[Saved data entries]
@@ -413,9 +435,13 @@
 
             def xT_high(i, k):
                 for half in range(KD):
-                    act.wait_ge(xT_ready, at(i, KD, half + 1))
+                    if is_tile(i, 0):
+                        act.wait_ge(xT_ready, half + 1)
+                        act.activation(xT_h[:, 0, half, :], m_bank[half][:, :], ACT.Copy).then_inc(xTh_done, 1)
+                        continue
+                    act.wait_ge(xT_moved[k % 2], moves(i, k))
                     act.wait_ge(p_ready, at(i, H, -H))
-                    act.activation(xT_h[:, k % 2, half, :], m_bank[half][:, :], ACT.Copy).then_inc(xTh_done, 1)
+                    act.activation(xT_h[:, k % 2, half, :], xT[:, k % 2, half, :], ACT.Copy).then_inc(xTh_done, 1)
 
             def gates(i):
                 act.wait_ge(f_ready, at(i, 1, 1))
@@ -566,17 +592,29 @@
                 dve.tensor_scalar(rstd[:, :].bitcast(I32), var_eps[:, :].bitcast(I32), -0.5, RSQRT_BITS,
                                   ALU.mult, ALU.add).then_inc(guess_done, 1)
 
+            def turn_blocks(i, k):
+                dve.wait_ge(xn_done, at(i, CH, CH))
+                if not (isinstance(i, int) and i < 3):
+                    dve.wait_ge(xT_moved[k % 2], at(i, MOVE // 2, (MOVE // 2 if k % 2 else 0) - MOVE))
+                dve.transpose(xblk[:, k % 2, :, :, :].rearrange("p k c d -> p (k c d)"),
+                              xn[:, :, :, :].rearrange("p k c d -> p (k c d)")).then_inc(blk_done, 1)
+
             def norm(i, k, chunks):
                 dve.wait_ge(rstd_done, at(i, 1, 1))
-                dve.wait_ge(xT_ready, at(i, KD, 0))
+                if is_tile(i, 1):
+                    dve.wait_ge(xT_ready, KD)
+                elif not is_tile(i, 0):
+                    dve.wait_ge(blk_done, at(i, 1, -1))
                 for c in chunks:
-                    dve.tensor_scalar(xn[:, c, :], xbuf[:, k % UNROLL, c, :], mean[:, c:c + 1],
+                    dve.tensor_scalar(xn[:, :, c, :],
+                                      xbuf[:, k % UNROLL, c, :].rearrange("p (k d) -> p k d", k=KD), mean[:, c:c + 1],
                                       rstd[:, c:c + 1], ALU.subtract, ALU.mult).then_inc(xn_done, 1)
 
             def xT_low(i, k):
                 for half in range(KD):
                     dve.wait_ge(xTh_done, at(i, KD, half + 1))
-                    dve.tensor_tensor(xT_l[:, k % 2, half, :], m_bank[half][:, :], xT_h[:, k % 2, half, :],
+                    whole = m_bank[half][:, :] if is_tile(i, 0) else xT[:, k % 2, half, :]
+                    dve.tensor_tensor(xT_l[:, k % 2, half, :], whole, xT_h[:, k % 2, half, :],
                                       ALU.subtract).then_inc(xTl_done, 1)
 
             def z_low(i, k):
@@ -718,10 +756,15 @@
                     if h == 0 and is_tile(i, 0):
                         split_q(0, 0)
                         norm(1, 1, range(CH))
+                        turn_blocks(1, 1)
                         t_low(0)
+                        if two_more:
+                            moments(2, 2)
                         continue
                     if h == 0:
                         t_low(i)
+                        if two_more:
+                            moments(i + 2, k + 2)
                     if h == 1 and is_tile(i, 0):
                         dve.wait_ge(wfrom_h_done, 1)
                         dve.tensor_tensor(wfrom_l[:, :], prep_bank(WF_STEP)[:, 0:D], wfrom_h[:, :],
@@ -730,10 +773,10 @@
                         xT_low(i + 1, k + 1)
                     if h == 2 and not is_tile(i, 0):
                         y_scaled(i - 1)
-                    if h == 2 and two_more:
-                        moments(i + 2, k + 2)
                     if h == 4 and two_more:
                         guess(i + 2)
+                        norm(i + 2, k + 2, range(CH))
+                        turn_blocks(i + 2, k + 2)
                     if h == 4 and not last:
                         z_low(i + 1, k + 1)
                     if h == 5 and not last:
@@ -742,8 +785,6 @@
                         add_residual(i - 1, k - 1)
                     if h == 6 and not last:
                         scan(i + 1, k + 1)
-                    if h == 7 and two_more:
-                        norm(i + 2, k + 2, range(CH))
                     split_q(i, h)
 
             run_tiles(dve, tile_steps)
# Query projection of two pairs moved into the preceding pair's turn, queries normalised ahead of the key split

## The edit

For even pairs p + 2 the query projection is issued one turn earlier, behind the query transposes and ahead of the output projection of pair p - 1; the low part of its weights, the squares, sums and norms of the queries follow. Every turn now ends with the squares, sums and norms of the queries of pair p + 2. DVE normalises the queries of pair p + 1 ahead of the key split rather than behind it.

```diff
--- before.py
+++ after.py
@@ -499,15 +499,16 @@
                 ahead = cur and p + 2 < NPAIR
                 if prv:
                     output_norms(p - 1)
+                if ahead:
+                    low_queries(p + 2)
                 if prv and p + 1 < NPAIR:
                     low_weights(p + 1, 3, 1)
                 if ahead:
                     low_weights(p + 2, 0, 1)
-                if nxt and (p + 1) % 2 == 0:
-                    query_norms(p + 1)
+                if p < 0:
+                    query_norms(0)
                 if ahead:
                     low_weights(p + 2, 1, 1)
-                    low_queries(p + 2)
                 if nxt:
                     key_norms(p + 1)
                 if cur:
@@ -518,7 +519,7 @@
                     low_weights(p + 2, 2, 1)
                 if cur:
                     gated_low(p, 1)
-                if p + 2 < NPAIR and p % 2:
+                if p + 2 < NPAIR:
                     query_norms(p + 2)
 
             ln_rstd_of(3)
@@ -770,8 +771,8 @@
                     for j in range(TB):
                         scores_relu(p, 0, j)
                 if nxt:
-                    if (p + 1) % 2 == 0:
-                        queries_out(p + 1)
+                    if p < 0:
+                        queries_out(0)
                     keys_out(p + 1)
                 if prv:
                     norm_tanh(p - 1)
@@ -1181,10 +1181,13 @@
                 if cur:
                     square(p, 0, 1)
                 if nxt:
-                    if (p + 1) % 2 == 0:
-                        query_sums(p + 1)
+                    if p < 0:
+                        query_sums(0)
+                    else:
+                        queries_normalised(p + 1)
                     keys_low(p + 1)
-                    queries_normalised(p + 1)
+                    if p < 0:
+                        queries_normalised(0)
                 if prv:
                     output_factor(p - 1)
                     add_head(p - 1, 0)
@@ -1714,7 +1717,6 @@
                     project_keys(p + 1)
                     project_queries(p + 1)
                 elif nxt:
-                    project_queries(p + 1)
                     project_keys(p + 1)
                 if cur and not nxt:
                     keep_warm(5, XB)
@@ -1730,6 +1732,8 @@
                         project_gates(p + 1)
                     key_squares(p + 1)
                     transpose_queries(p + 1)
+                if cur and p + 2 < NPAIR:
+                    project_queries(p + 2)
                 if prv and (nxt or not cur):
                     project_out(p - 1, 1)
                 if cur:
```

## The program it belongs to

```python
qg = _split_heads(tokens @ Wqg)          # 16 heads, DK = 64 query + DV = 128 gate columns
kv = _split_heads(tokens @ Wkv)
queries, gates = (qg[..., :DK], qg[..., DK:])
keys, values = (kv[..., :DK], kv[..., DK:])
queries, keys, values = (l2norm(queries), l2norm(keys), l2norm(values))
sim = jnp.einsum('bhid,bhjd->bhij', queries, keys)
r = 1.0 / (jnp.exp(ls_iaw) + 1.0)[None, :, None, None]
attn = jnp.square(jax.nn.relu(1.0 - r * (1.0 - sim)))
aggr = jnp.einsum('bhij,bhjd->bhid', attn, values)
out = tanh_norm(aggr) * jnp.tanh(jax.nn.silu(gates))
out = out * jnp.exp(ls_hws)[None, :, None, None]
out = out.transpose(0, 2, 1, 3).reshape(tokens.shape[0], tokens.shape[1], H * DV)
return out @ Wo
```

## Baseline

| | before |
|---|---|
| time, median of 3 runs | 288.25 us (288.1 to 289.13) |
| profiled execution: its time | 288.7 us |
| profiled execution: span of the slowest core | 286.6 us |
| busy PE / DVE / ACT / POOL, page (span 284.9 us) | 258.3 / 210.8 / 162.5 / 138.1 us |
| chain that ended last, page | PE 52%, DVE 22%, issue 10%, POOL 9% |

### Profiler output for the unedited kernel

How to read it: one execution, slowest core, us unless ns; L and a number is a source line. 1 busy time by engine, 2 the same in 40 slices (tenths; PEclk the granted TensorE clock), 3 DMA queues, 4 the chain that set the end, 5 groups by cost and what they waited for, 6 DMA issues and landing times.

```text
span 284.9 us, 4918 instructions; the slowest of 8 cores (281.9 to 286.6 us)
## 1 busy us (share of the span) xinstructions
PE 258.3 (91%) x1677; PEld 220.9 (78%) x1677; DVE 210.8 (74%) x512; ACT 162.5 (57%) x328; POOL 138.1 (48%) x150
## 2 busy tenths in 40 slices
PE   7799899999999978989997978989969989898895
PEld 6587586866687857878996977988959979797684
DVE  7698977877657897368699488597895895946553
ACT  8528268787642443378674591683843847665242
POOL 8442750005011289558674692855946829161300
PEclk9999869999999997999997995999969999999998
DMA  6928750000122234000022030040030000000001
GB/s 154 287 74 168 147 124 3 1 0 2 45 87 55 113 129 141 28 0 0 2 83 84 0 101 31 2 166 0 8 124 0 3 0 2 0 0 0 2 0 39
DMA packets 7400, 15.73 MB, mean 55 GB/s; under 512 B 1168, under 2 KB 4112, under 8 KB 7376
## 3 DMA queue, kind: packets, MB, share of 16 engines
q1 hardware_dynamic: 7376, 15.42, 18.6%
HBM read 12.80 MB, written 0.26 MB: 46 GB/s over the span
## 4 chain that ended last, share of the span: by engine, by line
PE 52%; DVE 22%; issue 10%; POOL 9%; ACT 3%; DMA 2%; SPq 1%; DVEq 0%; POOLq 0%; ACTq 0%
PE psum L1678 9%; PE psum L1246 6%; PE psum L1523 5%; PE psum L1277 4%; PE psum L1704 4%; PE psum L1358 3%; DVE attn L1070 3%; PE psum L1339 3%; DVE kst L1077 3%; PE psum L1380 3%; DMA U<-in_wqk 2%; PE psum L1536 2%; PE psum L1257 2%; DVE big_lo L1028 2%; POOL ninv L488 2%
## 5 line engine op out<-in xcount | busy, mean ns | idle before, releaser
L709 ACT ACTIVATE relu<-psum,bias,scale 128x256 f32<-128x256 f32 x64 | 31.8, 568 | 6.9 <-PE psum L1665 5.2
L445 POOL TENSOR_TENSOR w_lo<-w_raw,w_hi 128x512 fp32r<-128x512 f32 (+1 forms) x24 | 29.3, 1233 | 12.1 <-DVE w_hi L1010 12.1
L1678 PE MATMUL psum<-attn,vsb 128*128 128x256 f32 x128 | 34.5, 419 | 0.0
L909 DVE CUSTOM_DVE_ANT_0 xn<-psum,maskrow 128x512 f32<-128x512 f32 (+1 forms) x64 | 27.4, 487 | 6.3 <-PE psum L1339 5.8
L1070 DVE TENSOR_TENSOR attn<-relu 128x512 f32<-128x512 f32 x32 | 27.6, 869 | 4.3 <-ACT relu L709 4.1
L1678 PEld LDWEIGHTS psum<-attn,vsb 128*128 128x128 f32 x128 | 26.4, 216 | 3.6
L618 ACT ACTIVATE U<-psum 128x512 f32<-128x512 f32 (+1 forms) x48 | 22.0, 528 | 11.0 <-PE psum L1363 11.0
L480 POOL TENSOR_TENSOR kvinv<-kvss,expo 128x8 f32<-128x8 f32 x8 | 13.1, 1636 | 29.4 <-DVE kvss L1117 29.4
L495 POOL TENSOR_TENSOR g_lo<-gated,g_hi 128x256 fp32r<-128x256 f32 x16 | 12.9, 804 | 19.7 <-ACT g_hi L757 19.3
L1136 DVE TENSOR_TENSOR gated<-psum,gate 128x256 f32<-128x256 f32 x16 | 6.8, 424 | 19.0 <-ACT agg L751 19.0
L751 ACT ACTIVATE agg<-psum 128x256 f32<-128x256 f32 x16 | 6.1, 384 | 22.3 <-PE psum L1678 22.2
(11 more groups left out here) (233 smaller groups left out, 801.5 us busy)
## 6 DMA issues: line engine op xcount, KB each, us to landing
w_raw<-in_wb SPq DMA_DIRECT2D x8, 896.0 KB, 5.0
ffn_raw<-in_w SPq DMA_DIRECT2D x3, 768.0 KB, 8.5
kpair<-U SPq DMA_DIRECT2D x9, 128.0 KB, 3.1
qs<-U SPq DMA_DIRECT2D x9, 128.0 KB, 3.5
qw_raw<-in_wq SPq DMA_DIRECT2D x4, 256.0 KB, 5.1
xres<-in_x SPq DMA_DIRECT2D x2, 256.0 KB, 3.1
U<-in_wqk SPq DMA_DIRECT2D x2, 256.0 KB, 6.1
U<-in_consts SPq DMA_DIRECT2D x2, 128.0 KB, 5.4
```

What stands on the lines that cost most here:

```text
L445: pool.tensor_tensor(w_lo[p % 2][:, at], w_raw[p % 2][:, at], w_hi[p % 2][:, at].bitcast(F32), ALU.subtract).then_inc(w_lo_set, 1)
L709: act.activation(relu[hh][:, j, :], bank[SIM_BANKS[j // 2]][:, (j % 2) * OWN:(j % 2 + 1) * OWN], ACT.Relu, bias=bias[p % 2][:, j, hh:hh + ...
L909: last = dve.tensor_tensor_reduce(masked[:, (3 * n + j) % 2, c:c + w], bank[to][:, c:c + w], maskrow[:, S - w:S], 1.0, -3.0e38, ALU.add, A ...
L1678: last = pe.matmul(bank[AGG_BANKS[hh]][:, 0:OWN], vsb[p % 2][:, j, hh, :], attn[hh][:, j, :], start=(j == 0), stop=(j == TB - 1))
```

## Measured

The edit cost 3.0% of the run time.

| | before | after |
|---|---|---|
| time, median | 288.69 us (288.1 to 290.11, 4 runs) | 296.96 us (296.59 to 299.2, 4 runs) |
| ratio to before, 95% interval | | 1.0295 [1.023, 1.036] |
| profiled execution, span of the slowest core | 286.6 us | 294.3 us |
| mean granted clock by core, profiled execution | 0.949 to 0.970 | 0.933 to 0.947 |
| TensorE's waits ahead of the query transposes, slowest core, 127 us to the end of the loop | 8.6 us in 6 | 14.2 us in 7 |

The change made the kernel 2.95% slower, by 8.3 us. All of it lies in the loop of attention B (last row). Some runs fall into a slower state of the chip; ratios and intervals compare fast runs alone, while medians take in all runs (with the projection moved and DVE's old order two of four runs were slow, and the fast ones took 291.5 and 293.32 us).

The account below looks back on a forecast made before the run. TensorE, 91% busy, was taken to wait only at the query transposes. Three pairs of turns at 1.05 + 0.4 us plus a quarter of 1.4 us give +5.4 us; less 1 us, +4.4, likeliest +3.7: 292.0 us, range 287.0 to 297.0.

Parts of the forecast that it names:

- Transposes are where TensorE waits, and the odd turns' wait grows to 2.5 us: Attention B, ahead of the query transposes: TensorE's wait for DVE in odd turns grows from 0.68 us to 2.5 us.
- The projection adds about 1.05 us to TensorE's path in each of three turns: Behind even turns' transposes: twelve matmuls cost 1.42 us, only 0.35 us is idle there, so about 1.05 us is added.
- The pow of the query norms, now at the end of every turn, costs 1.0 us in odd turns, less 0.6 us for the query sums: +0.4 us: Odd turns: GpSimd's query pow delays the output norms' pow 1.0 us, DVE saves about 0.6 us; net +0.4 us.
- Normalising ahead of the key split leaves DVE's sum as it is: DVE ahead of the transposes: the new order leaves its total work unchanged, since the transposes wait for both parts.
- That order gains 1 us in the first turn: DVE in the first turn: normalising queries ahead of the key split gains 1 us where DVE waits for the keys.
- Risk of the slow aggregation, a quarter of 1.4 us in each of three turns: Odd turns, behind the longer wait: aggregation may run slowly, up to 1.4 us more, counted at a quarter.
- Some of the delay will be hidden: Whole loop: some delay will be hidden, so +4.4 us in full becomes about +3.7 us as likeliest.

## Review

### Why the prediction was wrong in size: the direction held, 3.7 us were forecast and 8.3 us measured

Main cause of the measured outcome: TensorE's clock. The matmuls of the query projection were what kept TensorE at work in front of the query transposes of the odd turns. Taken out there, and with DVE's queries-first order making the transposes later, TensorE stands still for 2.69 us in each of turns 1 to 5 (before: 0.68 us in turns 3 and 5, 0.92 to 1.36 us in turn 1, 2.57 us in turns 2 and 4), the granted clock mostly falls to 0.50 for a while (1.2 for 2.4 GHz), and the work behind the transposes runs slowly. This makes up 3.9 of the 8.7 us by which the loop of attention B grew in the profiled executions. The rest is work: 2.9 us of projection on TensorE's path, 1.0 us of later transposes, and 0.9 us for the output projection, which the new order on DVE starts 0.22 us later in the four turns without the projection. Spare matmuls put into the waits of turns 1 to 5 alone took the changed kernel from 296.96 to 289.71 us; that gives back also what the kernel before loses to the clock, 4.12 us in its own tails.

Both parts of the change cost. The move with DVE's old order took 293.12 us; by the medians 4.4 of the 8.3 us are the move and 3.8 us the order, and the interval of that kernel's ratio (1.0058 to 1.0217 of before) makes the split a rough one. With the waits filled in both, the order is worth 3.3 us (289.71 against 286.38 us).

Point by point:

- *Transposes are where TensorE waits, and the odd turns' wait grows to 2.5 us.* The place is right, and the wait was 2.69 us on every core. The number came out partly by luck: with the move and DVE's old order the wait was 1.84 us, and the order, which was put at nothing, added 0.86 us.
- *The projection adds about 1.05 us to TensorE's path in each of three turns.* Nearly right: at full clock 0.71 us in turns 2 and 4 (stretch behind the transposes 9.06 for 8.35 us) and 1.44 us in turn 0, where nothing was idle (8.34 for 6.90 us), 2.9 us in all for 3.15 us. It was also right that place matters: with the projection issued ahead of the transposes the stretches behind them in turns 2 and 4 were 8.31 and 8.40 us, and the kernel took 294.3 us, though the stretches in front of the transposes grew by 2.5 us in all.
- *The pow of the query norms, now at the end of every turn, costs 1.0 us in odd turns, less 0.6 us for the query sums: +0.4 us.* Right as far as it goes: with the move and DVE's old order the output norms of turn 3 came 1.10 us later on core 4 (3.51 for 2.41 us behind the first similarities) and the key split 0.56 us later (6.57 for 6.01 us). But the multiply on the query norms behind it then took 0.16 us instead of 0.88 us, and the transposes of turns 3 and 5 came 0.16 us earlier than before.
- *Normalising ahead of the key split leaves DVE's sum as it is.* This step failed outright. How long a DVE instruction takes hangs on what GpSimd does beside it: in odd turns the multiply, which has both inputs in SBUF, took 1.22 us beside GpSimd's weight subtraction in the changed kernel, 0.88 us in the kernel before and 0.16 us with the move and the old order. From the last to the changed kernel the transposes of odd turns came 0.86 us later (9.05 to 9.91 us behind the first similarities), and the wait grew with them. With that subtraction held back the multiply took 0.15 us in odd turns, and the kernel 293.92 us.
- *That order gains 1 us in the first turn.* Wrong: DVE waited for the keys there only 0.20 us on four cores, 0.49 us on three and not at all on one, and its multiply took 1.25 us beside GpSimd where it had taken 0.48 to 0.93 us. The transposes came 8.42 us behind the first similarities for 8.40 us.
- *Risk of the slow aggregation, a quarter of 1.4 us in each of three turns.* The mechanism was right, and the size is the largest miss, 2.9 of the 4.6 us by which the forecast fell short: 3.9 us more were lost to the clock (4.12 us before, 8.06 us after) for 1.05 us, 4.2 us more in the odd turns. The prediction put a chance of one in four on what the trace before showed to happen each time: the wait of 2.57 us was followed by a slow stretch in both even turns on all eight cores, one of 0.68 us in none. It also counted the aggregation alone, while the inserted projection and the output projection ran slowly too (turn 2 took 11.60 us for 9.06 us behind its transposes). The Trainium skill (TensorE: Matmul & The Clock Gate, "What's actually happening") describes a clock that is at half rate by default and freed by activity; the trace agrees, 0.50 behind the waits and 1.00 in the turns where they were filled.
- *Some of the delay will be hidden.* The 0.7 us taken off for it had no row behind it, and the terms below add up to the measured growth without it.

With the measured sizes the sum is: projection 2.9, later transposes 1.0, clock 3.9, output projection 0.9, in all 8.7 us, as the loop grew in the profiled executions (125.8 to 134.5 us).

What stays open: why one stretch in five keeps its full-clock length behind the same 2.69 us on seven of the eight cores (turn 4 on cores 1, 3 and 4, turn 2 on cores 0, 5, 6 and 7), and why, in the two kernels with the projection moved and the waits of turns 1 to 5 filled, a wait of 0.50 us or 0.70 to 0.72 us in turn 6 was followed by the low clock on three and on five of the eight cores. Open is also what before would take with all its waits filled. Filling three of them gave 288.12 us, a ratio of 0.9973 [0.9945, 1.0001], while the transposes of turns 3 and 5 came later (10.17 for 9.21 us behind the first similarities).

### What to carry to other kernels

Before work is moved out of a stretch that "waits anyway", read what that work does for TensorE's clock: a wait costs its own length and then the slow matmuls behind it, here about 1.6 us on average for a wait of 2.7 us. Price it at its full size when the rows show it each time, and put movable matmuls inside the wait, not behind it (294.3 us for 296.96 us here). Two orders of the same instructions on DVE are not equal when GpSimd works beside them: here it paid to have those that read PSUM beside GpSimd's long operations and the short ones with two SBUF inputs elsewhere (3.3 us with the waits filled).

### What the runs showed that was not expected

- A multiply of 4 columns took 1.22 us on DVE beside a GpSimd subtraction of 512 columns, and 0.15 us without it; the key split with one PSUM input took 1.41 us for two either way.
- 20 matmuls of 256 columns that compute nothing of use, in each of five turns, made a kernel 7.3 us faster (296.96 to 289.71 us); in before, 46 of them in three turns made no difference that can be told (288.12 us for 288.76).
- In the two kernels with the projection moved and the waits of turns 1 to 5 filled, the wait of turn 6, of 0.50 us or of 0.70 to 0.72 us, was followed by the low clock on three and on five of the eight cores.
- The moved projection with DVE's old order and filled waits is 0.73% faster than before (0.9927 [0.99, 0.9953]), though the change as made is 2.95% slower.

**Task directions**
For each line in the entries that contains the string "maskrow", make a copy.

**Task result**
L909 DVE CUSTOM_DVE_ANT_0 xn<-psum,maskrow 128x512 f32<-128x512 f32 (+1 forms) x64 | 27.4, 487 | 6.3 <-PE psum L1339 5.8
L909: last = dve.tensor_tensor_reduce(masked[:, (3 * n + j) % 2, c:c + w], bank[to][:, c:c + w], maskrow[:, S - w:S], 1.0, -3.0e38, ALU.add, A ...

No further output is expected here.